Lain halnya dengan sore hari. Untuk menyaksikan matahari terbenam alias sunset, saya harus berjalan beberapa puluh meter ke arah pantai barat. Gulungan ombak yang berdebur-debur menjadi pemandangan menarik manakala senja hampir terbenam di ufuk barat. Sambil duduk-duduk di kursi yang kadang disediakan para pedagang, atau bisa juga di perahu yang sedang nganggur, jadilah kegiatan melihat sunset itu sebagai rutinitas saya dan kawan-kawan kantor setiap sore selama tiga hari berkegiatan di sana. Ah, sayangnya, kami kurang beruntung. Hampir setiap sore, semburat jingga sang matahari tertutup awan kelabu. Malah kadang turun hujan. Kasian deh gue.

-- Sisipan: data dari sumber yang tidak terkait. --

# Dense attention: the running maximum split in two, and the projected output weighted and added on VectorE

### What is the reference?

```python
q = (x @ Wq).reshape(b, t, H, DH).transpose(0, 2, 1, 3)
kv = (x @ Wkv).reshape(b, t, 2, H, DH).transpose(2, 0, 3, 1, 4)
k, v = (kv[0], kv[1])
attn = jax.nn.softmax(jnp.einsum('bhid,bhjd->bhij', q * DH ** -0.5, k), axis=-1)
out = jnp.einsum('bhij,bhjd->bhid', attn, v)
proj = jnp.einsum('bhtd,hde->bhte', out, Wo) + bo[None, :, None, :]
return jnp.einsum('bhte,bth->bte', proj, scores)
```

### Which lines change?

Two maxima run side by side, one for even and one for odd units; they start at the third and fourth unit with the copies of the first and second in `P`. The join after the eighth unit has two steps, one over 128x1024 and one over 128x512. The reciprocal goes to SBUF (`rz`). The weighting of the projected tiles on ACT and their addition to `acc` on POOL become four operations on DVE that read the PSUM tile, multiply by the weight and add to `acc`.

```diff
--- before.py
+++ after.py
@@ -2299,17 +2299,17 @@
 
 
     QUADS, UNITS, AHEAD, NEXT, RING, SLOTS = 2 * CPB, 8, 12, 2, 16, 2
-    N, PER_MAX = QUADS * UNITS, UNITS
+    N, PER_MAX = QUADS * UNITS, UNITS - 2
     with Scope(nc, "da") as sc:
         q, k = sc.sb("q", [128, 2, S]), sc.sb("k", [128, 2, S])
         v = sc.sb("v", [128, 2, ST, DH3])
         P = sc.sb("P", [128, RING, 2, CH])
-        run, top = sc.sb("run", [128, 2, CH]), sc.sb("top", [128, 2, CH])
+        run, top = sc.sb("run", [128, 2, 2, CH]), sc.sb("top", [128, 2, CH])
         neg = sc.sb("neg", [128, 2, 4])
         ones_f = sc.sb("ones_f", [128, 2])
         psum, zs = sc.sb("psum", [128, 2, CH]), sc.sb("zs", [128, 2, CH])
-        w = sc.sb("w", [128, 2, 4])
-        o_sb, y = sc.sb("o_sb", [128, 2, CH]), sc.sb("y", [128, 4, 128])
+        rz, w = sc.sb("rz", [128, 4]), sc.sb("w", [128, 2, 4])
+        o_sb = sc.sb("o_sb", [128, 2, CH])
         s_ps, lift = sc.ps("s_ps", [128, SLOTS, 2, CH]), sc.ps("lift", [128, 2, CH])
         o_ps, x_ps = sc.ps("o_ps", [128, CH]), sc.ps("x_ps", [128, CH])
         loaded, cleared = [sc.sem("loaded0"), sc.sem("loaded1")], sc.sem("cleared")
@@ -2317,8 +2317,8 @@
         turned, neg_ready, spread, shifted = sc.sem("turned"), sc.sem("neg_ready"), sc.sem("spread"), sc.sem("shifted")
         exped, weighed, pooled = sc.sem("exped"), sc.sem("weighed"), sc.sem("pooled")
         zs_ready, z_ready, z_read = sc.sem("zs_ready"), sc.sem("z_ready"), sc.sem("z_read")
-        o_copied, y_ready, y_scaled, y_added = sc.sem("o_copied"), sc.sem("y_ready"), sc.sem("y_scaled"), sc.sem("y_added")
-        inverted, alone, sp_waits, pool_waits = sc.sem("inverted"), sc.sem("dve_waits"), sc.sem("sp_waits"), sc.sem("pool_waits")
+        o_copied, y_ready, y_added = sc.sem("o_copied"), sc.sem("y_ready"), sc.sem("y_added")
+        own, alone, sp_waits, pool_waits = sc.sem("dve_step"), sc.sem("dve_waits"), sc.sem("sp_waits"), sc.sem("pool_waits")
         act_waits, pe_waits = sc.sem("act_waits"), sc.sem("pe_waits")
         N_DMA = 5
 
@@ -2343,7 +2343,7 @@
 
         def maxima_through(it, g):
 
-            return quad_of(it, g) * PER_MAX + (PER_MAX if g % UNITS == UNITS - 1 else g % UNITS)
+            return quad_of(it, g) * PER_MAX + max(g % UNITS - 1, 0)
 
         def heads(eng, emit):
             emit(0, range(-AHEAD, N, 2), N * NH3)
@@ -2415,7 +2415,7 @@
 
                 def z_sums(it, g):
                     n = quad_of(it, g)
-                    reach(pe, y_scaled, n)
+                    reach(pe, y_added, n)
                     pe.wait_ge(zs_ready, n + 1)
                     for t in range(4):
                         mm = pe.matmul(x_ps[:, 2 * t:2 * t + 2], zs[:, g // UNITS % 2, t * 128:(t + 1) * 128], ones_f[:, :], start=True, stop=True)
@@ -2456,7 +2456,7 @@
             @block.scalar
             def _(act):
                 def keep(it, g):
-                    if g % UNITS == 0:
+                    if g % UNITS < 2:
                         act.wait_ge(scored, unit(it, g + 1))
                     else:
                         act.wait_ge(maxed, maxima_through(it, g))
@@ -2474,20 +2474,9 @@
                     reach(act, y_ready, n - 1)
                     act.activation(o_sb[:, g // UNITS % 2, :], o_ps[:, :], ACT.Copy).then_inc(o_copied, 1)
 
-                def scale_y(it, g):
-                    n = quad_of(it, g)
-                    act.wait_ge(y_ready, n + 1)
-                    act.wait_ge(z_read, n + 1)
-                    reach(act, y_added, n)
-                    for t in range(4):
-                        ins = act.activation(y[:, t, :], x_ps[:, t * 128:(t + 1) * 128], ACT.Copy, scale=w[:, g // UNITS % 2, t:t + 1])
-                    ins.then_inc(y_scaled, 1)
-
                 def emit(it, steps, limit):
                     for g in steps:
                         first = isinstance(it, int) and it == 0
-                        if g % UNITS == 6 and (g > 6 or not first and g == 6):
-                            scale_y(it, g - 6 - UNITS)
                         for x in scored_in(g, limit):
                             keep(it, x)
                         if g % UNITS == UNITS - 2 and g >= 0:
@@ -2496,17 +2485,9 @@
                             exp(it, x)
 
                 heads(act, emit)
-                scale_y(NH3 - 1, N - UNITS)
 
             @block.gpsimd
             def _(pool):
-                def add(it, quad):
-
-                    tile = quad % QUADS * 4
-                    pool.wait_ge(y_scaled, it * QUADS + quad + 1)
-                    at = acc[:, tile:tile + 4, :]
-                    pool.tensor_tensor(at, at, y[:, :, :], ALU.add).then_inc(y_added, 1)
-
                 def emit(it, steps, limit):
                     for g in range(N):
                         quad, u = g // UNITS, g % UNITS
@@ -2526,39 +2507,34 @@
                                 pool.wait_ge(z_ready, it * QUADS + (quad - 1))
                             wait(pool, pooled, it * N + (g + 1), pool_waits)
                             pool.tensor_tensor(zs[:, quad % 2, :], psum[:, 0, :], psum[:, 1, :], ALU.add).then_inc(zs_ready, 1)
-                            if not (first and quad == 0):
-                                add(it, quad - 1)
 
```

Di sela-sela kegiatan kantor, saya dan beberapa rekan menyempatkan diri mengunjungi cagar alam yang terletak persis diantara pantai barat dan timur. Sepertinya cagar alam ini bisa disebut semenanjung karena memang lokasinya menjorok ke laut. Ini bisa saya lihat dengan jelas ketika saya naik perahu dan membayar dua puluh ribu untuk sampai ke batu buaya (atau batu hiu ya? Saya lupa hehehe). Sedikit cerita tentang naik perahu ini, ketika persis sampai di taman laut, anda bisa snorkeling lho. Namun saya tidak melakukannya. Anda tidak tahu kan kalau saya tak pernah bisa berenang? Heuheuheu, sekarang saya kasih tahu. Itulah alasan saya bersikeras menolak tawaran si pemilik perahu untuk melakukan snorkeling. Konon kata teman saya, biaya snorkeling sebenarnya murah, Cuma 50 ribu rupiah. Keindahan yang dapat dilihat sungguh indah. Katanya.
Kembali lagi ke cagar alam. Saya tidak mengelilingi seluruh cagar alam. Hanya beberapa spot saja yang saya datangi. Maklum, kaki ini tak bisa diajak kompromi. Malah pegal-pegal, dan dua teman saya keburu shock karena minumannya direbut monyet. Dasar monyet!!! Berani-beraninya rebut minuman teman saya.
Nah, di cagar alam ini banyak hewan-hewan yang dilindungi. Selain monyet yang tukang rebut makanan, ada juga landak, kijang, bahkan katanya ada banteng juga. Tapi beruntung, saya tidak bertemu dengan banteng tersebut. kenapa saya bilang beruntung? Hehehe, kalau anda tahu cerita saya yang dikejar monyet juga pasti anda geli dan mengerti akan ketakutan saya.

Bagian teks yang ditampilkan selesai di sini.